It seems that I'm just not very good at updating during the week when I have a full-time job. Sorry, guys. I'll try to do better, but time has suddenly become so precious again. My house is a mess, and I have fantasies about cleaning it.

Much better are my fantasies about Spike/James Marsters. Something about his solo from the Buffy Musical ("Let me Rest in Peace") has made me all a-twitter over him, as if I'm 15 again. Seriously, I'm having dreams about him, fantasies about being Buffy and getting to kiss him . . . sigh. I think this whole heightened state of crushdom/fandom is brought on by the women I work with and our (joking, I think) plan to road-trip down to where he sometimes plays guitar and offer him a personal demonstration of the products we sell. Heh. We're so bad.

I love the Buffy Musical, in general and in specifics. It makes me yearn to do musical theatre again. It makes me want to take a dance class again. I'm singing lines from it all the time. I bought a freakin' Spike action figure (which still hasn't come in the mail yet!), that's how whipped this thing has me. I'm speculating as to what's going to happen next, whether Willow is this season's Big Bad. That sort of thing.

Anyway.

One bad thing about Buffy this week: the sitcom before it. We had good reception, so we couldn't turn off the TV and ended up watching "Everybody Loves Raymond". Not a funny show. The whole premise of the show was that Raymond didn't want to go to church. No one in his life could understand this; they were bewildered, and it was sooooo funny to all those folks on the laugh track. I was bewildered at their bewilderment; of course he didn't want to go to church; he didn't get anything out of it, so it was a waste of time.

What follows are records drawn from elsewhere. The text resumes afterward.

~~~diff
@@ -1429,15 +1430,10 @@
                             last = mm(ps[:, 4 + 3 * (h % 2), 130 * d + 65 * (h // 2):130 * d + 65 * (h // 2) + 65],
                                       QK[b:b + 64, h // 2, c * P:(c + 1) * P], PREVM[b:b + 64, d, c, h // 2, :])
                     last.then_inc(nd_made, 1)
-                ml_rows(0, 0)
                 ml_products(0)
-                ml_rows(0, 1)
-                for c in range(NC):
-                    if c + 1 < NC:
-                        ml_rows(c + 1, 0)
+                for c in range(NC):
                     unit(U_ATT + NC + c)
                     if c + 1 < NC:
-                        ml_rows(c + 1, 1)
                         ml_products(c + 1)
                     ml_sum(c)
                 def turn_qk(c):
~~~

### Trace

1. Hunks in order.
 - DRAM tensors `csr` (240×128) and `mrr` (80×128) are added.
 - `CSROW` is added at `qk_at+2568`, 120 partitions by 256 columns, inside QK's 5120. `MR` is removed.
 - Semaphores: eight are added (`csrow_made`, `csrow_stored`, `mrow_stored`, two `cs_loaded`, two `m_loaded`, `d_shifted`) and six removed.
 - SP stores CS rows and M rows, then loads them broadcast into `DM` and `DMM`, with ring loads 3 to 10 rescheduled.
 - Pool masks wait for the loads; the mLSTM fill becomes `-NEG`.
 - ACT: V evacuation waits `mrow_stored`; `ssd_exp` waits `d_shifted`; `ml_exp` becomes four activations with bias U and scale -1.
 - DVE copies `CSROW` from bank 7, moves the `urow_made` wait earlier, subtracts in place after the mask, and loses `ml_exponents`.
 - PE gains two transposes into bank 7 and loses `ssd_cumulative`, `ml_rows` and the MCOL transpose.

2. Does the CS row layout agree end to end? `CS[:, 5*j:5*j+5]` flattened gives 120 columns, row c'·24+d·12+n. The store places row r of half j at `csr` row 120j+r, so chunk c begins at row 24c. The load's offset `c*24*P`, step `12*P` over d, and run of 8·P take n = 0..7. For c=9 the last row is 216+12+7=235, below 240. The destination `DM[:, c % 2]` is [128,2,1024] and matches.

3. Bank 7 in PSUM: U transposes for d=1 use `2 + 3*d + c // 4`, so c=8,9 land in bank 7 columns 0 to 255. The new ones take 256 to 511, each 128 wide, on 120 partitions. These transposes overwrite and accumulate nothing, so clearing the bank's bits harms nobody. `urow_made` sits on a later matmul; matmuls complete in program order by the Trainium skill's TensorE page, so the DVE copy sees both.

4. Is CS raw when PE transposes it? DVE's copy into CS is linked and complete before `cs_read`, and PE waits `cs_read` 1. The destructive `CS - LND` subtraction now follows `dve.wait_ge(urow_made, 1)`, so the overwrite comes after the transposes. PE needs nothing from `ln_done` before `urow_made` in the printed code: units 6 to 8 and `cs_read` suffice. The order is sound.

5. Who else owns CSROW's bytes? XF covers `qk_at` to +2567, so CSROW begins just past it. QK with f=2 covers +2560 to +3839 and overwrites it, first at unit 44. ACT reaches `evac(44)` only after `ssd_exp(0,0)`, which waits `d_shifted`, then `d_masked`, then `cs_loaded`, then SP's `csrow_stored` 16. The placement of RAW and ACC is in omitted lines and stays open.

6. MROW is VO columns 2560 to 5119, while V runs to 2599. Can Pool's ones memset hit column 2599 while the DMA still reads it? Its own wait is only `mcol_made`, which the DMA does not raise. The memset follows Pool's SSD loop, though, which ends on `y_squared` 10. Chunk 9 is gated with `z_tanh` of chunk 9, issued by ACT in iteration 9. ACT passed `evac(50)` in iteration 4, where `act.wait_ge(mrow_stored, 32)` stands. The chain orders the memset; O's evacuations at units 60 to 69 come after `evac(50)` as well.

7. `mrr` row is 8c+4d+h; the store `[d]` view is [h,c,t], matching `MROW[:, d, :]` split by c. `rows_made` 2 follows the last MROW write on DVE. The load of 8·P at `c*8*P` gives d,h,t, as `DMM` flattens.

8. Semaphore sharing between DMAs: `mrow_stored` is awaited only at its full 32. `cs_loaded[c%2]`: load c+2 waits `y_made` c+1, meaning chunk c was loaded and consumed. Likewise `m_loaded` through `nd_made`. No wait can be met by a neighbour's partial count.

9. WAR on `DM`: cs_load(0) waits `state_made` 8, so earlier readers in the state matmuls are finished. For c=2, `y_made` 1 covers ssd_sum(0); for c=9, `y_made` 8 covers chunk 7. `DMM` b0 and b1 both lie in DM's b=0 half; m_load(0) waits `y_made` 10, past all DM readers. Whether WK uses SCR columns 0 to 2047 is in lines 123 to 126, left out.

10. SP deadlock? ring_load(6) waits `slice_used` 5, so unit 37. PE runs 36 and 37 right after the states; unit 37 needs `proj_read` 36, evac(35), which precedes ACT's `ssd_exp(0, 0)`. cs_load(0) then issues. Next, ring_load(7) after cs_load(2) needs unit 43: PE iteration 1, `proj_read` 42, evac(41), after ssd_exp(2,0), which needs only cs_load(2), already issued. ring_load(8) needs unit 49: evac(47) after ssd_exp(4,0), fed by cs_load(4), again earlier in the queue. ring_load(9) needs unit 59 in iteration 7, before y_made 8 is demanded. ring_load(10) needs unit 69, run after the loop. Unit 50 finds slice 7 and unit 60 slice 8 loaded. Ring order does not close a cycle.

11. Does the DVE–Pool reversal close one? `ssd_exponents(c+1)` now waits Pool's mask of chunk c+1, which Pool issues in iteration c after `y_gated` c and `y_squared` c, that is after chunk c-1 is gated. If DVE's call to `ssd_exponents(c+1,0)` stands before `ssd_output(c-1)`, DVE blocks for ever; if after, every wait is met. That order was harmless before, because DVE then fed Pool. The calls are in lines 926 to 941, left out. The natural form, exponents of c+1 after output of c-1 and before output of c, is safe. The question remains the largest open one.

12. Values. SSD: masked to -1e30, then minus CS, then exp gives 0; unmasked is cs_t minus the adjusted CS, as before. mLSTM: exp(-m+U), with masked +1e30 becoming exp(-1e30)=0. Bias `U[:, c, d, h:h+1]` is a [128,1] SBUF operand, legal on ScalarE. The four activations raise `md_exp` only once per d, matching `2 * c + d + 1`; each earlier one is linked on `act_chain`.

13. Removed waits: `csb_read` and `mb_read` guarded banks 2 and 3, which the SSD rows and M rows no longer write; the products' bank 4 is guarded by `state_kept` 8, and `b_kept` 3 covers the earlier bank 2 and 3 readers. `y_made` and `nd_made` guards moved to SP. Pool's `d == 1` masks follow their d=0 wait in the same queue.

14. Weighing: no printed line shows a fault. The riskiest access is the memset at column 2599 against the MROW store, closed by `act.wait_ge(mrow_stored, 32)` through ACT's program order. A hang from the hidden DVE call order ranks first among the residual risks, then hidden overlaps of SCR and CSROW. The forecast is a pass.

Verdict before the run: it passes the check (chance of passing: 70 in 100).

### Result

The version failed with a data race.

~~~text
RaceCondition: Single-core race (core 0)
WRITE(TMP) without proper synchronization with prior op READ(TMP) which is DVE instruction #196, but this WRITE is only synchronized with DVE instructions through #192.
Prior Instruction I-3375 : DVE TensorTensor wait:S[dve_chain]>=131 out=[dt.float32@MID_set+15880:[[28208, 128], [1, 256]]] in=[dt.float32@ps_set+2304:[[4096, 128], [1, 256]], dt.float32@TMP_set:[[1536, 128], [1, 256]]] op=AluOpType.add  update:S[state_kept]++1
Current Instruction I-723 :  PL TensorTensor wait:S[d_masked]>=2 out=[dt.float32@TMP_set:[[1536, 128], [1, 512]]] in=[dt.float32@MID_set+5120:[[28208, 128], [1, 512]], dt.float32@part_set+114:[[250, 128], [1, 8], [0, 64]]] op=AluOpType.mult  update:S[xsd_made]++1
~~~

This sitcom gave me a nightmare that night. I dreamt that Tim and I had to move to the Midwest. We had a nice apartment, a decent neighborhood and a yard and friendly neighbors. Friendly, nosy neighbors who were bewildered at why we didn't go to church every Sunday (or any Sunday at all). They didn't get mean about it until near the end of the dream, but the pressure from these people with their assumption that their way was the only "right and decent" way to live one's life! Jeez-louise! It was one of those dreams where you wake up with your heart beating because it was too real, and you don't want to face the world you think you live in. Boy, was I relieved to realize I was still in Oakland!

Okay, sure, that was my dream and the Midwest isn't quite so unceasingly like that. But you *do* get people assuming that you're a Christian, even if most of your friends know you're not and accept that gracefully. Everyone is very friendly, but sometimes the chatter turns to god and jesus and they assume you agree with them. Every Xmas I go home, I have to treat it like an anthropological trip at one point or another; there's always a moment when I'm in a store and end up listening to some stranger chat with me about church or baby jesus or something like that, and I have to smile and be polite.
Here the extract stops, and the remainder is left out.